Sorry to be creating so many new topics, but I am new to this (potential) diagnosis and also have a lot going on right now that I need to sort out.
I have never been on meds in my life. I barely even take OTC meds unless I REALLY need them. I'm sensitive to meds of all kinds, so much so that I had to go off BCP when starting therapy, because the increase in mood swings made it unsafe...and during labor, they overdid my epidural (once I finally caved in to having it 14 hours in) to the point where I couldn't even take a step for 20 hours. I am scared to death to go on meds...but, my husband has a business trip abroad next month, I have a young daughter and there are a lot of spells of very unsafe thoughts that have been disturbing to both me and my therapist. So, we agreed I would call a psychiatrist that works out of his office and is on my HMO (my therapist is not and I can't afford any more out of pocket costs). The therapist took nearly a week to call me back. I almost didn't share the dissociation stuff, but I didn't know if that would be dangerous, so when he asked about therapy and symptoms, I mentioned dissociation and when he asked me to elaborate, I told him that my therapist and I were working with a possible DID diagnosis and that my symptoms were on "that end" of the spectrum. He asked a couple of clarifying questions and then told me he couldn't help, that I need a psychiatrist that also specializes in dissociative disorders. All sorts of internal reaction to that as us being unhelpable, a freak, he thinks we're lying, we're a liability, we're "too much work," being rejected...blah. He even mentioned asking HMO about psychiatrists who focus on psychosis (so he probably thinks schizophrenia, which I know it isn't, as I have a friend who was diagnosed schizophrenic 10-years-ago and that is definitely not the same). Anyway, so I called my HMO to see if they had anyone and they said that I should just find anyone I could in my area and ask for a single case exemption. So, here are my questions:
1) I've heard different alters can respond to meds differently. Is that a really big problem? So much so that I couldn't just go to my GP and ask for something without mentioning dissociation?

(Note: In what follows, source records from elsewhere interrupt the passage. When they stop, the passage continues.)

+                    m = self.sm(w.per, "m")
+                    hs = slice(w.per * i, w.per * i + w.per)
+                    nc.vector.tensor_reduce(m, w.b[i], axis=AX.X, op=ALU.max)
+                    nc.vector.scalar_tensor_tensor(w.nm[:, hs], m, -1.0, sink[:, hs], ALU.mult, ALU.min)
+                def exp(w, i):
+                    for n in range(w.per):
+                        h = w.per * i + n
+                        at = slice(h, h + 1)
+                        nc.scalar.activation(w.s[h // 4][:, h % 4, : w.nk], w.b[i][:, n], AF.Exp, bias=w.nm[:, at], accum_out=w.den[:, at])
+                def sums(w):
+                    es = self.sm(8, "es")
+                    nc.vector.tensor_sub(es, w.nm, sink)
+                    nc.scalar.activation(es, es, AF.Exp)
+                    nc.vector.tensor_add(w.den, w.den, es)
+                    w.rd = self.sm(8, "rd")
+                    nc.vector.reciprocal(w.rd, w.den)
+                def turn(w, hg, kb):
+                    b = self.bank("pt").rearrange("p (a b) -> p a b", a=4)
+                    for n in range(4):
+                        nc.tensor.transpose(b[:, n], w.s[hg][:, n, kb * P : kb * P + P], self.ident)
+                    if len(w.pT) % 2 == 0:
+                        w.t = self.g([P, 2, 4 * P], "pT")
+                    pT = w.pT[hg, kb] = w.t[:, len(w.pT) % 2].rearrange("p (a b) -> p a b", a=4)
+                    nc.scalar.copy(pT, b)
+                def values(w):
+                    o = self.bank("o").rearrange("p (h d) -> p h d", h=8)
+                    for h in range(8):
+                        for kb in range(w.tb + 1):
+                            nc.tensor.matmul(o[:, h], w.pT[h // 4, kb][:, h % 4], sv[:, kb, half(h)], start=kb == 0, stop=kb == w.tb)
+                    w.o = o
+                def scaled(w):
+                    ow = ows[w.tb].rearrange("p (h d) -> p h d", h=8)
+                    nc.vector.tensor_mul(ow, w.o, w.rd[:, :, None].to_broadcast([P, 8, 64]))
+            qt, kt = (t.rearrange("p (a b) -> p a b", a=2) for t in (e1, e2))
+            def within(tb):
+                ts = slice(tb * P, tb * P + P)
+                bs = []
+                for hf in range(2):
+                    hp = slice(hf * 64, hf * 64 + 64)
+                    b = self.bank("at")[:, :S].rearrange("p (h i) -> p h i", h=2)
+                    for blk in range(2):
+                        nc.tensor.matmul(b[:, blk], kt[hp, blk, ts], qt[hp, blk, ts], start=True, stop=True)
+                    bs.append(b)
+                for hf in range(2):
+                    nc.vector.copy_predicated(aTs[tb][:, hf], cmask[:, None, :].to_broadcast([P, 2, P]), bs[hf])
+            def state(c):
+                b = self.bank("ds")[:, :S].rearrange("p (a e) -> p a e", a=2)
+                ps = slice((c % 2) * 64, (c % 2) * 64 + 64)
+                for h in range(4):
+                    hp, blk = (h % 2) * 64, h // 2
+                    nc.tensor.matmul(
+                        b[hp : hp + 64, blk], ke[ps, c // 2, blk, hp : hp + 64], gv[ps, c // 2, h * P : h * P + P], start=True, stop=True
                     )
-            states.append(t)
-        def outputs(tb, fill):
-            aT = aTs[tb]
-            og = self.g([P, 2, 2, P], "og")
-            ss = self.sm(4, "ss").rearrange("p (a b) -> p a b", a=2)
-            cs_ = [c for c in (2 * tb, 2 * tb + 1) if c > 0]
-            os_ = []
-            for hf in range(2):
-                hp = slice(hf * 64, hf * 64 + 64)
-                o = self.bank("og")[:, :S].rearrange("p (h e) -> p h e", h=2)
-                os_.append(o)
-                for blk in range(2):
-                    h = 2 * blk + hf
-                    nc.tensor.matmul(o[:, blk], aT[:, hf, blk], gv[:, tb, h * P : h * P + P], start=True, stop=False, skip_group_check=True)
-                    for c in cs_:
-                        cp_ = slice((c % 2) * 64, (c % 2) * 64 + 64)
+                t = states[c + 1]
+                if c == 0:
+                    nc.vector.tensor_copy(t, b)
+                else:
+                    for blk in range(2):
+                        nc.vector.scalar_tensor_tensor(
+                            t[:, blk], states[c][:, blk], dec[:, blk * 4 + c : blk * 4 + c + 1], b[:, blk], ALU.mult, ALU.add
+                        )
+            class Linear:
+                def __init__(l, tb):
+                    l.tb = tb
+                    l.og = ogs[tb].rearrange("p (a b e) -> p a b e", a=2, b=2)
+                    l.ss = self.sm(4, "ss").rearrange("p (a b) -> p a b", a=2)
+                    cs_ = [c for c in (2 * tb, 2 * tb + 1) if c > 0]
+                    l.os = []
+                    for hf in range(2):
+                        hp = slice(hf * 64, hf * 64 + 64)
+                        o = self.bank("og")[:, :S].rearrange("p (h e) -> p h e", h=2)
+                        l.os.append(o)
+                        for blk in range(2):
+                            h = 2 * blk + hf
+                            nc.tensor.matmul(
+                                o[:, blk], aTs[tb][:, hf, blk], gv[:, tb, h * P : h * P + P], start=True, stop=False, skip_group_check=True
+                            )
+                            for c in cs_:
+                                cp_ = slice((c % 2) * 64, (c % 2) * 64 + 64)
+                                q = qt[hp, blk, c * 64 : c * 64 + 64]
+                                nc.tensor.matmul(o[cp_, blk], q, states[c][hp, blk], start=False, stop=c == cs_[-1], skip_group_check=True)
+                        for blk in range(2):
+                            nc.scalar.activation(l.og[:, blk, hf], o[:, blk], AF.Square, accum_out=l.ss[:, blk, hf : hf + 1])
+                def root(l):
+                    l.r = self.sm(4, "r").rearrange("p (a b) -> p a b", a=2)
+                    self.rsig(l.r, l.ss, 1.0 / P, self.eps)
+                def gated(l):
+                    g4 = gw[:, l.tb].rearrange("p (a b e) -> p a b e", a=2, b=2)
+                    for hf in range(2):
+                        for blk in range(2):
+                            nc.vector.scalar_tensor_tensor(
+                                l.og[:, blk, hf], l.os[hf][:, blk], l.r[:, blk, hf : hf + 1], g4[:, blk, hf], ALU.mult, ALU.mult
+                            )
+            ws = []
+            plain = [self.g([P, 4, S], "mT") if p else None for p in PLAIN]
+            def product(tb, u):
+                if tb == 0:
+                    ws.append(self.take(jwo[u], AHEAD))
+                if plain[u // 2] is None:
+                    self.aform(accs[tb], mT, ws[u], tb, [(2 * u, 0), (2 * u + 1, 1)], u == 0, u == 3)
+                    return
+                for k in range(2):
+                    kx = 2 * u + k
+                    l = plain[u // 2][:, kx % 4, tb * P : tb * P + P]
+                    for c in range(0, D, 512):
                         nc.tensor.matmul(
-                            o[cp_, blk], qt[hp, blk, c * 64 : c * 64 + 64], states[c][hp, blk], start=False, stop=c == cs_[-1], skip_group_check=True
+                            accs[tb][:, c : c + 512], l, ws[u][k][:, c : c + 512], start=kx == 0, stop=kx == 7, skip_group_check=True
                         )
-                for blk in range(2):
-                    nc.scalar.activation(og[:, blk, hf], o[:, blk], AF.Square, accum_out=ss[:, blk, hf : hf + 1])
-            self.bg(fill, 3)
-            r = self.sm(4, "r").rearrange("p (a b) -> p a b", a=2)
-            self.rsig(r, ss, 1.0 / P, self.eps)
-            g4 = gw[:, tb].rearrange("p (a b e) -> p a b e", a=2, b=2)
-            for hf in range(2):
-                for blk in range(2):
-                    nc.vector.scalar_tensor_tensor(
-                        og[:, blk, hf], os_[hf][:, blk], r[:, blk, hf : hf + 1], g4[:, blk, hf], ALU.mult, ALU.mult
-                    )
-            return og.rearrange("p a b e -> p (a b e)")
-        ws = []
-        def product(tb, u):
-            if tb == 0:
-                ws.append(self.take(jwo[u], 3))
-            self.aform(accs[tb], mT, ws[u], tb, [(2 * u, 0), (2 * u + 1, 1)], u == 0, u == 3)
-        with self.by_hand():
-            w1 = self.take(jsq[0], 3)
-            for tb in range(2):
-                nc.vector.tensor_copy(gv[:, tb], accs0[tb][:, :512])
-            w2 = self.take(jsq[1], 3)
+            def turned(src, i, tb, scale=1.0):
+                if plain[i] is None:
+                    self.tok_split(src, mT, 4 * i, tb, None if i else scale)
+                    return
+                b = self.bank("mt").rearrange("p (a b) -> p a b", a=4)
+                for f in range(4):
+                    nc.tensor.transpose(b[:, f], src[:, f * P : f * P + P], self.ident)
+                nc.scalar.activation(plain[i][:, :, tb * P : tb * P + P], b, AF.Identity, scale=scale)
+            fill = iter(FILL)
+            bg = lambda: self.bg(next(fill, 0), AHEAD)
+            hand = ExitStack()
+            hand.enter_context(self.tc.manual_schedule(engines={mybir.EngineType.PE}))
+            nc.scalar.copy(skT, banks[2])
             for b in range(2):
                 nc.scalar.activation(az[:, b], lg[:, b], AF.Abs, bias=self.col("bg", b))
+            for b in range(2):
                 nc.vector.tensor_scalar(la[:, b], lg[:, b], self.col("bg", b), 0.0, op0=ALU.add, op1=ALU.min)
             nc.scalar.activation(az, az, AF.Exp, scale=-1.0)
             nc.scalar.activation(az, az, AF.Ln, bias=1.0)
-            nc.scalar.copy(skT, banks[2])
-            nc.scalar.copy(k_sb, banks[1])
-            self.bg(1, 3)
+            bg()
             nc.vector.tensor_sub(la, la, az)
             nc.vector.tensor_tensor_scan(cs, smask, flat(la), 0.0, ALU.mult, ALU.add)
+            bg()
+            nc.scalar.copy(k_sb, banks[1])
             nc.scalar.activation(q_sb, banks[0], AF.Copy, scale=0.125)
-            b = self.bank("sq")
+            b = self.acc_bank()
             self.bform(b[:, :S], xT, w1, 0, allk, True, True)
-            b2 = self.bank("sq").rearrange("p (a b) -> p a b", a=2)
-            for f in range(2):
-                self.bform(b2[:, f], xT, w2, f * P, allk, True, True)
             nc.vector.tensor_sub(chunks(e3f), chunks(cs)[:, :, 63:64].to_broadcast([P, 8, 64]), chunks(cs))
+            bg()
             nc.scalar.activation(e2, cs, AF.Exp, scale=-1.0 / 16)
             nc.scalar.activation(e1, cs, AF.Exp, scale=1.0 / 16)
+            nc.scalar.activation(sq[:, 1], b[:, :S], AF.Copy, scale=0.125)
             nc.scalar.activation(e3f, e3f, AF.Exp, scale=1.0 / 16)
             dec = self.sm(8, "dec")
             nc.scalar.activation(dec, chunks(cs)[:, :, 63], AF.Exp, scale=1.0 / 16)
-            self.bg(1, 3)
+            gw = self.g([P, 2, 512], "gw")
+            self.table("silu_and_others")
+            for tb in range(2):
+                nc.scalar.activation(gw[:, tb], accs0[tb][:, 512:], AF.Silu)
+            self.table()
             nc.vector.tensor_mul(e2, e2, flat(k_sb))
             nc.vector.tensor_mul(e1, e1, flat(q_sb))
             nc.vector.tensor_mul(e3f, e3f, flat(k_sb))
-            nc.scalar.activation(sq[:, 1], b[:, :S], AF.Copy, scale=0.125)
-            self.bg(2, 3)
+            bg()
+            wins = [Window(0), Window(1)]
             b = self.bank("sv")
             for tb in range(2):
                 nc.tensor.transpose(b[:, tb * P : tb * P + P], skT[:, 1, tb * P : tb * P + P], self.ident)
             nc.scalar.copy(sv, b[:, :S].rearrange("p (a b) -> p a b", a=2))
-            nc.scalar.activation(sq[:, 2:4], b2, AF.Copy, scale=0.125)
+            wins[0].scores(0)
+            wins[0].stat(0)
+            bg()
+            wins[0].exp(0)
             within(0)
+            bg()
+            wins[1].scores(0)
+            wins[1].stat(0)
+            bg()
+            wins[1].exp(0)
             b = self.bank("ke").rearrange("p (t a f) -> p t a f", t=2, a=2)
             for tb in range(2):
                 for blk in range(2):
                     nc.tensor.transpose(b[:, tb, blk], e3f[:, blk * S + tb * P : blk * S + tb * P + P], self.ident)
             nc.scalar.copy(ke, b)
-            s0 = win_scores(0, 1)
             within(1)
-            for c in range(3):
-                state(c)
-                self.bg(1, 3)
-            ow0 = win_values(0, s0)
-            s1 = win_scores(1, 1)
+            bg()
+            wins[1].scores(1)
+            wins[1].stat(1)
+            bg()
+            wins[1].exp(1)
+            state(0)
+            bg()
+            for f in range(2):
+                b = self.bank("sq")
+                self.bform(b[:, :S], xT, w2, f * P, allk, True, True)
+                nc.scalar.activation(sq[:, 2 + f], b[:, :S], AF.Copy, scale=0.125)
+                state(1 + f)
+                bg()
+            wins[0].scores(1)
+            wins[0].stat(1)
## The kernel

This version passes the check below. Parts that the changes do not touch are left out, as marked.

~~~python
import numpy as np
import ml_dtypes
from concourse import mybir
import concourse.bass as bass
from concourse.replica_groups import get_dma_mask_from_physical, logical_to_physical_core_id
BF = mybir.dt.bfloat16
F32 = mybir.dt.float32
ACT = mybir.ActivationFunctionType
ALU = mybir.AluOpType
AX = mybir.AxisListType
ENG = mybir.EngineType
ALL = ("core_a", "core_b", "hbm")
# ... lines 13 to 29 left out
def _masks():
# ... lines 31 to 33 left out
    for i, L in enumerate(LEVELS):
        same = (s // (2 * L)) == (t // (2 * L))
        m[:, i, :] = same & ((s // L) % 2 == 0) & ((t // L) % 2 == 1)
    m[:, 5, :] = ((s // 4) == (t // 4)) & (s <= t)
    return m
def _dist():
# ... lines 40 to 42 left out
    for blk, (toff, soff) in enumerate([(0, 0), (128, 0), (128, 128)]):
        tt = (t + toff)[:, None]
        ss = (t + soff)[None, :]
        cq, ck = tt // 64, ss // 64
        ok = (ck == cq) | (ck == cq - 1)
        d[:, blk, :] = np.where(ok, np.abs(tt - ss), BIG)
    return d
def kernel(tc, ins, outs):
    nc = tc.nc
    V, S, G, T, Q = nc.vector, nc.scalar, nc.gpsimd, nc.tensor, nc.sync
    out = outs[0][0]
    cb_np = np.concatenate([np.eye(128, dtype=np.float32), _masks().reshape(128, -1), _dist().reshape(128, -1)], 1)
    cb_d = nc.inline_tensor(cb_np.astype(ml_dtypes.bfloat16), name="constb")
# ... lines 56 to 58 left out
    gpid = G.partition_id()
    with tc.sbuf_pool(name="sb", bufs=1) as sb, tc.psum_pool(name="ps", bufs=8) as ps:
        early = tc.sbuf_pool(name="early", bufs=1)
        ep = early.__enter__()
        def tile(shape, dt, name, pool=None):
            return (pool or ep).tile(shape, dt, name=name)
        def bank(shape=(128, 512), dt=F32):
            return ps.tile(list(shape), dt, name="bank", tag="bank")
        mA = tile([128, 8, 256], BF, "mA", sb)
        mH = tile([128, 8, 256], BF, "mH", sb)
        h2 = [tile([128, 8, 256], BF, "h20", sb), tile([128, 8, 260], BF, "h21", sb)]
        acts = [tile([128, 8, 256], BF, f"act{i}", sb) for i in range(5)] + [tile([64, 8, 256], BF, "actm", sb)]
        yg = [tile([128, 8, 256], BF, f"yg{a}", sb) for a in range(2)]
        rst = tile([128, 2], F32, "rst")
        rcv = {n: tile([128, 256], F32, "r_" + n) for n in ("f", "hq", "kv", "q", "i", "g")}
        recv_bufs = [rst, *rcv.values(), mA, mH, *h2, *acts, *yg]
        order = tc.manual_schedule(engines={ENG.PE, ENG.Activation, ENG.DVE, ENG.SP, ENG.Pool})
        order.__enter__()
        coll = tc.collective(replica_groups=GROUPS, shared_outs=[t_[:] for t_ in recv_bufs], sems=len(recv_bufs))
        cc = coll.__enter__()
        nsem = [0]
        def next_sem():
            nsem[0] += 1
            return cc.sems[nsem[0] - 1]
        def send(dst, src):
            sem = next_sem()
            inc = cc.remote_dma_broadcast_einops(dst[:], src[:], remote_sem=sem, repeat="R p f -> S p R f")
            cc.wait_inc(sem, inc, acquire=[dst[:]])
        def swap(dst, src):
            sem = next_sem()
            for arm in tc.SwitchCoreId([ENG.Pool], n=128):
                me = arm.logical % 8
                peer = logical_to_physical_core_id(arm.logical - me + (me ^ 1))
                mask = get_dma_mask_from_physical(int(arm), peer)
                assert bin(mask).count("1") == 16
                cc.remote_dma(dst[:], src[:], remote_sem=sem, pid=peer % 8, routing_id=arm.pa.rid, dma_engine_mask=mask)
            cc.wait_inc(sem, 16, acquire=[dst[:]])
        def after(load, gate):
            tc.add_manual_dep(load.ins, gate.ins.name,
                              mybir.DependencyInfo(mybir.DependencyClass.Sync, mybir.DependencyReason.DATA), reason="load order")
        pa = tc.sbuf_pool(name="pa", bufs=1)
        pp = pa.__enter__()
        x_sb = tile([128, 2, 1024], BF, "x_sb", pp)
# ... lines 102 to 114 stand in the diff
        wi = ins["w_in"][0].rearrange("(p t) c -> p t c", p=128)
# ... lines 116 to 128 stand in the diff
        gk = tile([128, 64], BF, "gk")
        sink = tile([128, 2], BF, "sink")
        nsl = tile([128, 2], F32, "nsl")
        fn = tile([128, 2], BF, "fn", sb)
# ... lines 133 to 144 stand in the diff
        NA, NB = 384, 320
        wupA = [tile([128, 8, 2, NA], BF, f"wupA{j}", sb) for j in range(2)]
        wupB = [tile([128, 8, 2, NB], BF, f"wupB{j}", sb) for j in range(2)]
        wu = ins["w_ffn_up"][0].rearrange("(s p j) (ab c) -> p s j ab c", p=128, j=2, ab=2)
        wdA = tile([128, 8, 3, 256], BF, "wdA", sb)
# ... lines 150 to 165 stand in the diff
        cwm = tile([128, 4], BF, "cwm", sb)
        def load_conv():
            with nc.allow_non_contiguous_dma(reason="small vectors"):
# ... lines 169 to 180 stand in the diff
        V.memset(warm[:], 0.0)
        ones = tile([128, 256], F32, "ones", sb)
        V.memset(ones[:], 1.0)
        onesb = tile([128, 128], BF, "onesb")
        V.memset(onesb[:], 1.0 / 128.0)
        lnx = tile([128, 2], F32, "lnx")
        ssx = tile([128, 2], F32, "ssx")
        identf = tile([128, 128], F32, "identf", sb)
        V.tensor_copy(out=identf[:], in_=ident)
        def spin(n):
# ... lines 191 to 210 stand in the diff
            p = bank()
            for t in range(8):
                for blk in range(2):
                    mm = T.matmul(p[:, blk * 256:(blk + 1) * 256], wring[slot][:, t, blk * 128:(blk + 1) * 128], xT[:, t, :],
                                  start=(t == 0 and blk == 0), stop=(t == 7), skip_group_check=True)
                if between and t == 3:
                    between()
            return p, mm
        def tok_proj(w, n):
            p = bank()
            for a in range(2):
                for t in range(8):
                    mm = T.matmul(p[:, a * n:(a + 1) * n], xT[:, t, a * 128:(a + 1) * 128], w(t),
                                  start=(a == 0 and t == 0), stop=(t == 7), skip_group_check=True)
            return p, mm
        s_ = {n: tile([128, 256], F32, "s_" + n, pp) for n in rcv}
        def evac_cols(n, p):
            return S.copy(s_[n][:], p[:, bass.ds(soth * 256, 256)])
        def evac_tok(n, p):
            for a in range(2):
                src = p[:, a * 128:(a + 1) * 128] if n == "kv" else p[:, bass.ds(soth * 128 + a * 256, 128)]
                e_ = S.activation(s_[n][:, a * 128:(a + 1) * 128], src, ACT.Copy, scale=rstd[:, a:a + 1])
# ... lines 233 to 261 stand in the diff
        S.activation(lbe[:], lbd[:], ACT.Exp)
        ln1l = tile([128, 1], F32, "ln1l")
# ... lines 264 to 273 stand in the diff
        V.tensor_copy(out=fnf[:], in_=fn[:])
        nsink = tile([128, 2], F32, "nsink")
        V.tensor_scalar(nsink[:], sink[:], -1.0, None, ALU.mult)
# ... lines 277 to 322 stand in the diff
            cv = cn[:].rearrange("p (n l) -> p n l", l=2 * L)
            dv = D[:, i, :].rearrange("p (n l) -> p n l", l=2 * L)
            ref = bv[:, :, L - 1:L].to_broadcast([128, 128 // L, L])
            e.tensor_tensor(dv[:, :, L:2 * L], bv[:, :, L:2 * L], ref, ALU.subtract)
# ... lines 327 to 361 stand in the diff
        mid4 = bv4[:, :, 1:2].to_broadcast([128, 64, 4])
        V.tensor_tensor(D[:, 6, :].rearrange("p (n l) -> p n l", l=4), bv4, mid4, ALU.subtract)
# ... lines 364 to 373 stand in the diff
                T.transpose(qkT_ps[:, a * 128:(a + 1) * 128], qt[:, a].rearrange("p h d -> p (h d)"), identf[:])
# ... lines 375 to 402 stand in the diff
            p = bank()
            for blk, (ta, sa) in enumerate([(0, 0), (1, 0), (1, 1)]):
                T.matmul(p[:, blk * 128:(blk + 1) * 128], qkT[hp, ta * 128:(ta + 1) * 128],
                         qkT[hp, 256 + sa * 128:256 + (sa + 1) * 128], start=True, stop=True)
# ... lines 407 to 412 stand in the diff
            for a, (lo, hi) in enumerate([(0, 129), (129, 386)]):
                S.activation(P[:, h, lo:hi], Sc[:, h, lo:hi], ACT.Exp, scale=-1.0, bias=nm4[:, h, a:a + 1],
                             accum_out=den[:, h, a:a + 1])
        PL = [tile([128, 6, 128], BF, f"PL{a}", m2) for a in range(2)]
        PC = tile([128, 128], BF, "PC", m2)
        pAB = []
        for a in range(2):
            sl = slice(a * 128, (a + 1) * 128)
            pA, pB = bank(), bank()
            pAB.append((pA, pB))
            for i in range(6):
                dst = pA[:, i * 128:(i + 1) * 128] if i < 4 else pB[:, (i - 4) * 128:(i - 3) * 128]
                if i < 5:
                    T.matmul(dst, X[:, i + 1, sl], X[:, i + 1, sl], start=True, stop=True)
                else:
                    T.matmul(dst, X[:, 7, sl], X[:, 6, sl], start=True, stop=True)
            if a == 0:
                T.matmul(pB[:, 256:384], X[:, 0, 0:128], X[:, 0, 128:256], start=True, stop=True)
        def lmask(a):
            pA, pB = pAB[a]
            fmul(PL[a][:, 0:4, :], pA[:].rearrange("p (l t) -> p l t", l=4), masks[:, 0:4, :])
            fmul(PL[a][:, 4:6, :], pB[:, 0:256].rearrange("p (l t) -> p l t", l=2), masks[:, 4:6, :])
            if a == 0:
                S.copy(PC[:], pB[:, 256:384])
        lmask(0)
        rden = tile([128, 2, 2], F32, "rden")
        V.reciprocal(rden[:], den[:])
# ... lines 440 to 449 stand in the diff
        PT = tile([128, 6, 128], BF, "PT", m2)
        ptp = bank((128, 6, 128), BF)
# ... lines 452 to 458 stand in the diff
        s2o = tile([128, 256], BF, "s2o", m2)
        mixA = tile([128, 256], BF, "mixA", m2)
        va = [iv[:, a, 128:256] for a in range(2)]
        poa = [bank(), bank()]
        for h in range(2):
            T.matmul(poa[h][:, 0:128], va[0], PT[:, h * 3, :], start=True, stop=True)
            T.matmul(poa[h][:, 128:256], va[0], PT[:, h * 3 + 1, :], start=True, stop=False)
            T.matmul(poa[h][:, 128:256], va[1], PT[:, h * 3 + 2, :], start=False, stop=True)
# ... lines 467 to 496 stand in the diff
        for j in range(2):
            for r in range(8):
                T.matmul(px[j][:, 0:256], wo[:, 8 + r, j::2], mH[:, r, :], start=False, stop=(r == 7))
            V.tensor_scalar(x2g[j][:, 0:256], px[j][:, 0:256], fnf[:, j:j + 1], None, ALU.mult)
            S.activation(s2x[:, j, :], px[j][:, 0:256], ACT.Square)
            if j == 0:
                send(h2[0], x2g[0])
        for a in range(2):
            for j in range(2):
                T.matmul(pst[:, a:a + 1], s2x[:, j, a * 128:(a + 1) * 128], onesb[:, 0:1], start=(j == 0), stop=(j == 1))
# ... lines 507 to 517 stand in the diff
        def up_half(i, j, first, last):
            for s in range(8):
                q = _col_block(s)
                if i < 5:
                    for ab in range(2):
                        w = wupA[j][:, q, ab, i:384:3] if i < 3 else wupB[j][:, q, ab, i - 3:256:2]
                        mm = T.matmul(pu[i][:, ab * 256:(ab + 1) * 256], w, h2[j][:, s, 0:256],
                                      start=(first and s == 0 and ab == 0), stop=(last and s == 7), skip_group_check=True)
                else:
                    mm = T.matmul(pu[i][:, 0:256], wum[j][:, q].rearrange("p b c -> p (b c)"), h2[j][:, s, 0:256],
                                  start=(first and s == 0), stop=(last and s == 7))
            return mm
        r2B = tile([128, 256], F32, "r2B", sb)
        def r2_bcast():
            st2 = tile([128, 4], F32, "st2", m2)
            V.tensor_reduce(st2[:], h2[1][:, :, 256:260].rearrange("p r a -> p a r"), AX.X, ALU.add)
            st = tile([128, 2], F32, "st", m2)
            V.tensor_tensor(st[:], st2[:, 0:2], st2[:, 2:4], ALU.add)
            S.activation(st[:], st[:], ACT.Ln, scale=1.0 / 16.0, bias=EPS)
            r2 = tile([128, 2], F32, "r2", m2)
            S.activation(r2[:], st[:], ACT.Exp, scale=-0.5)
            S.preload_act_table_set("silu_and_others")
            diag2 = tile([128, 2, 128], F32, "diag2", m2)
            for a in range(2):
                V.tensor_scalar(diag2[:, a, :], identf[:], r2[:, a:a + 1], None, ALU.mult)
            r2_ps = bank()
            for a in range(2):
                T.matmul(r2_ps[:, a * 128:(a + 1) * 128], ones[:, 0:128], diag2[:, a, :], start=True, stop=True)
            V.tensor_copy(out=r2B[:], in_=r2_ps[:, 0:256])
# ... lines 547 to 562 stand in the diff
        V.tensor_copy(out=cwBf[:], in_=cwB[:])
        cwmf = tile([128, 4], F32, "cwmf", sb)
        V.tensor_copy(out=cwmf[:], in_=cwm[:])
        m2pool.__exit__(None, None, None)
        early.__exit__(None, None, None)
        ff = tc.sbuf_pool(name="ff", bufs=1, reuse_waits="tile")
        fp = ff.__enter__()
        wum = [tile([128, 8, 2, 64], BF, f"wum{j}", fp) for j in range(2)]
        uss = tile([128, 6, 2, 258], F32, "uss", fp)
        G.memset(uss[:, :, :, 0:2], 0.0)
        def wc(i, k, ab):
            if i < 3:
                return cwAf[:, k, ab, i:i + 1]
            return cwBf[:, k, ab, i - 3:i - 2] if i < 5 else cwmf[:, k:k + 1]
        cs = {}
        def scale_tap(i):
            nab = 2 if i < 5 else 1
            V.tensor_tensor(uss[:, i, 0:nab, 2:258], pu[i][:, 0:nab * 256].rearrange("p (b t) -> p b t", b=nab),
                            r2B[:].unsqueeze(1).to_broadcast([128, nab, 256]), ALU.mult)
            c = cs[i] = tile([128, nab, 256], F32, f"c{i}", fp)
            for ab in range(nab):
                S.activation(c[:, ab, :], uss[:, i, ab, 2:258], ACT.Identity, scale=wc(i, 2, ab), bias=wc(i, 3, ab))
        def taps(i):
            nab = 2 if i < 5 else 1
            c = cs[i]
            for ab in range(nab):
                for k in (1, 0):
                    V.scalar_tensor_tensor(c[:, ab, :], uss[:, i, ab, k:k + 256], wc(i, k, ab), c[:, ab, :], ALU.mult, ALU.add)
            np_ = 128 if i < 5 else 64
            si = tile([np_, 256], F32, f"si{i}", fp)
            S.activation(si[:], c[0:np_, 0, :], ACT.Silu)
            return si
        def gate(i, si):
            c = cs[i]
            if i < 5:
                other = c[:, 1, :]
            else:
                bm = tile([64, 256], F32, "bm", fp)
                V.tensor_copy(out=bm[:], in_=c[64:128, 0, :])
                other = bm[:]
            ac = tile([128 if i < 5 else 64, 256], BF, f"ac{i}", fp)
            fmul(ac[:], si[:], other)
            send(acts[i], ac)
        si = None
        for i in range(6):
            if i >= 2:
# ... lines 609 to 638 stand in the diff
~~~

2) Parts are like, "F--- it!" about the meds, because we didn't want to go on them in the first place and our therapist won't make us. Some think it will annihilate them or mute them a bit and then we won't be us anymore. Like, when I quarantined my younger parts to get by in my life for several years, I couldn't do my creative writing anymore. I "lost" that ability by shutting them down. So, there is a lot of fear that certain aspects of our "me-ness" will get lost. I've also heard that meds don't really help with dissociation, so it shouldn't change us, right?
3) Should I just forget about it and try to work through it without meds (which my husband and I are both more comfortable with, but I also have to prioritize my safety above my comfort, I know)?
4) How do I go about locating a psychiatrist in my area with experience in dissociative disorders?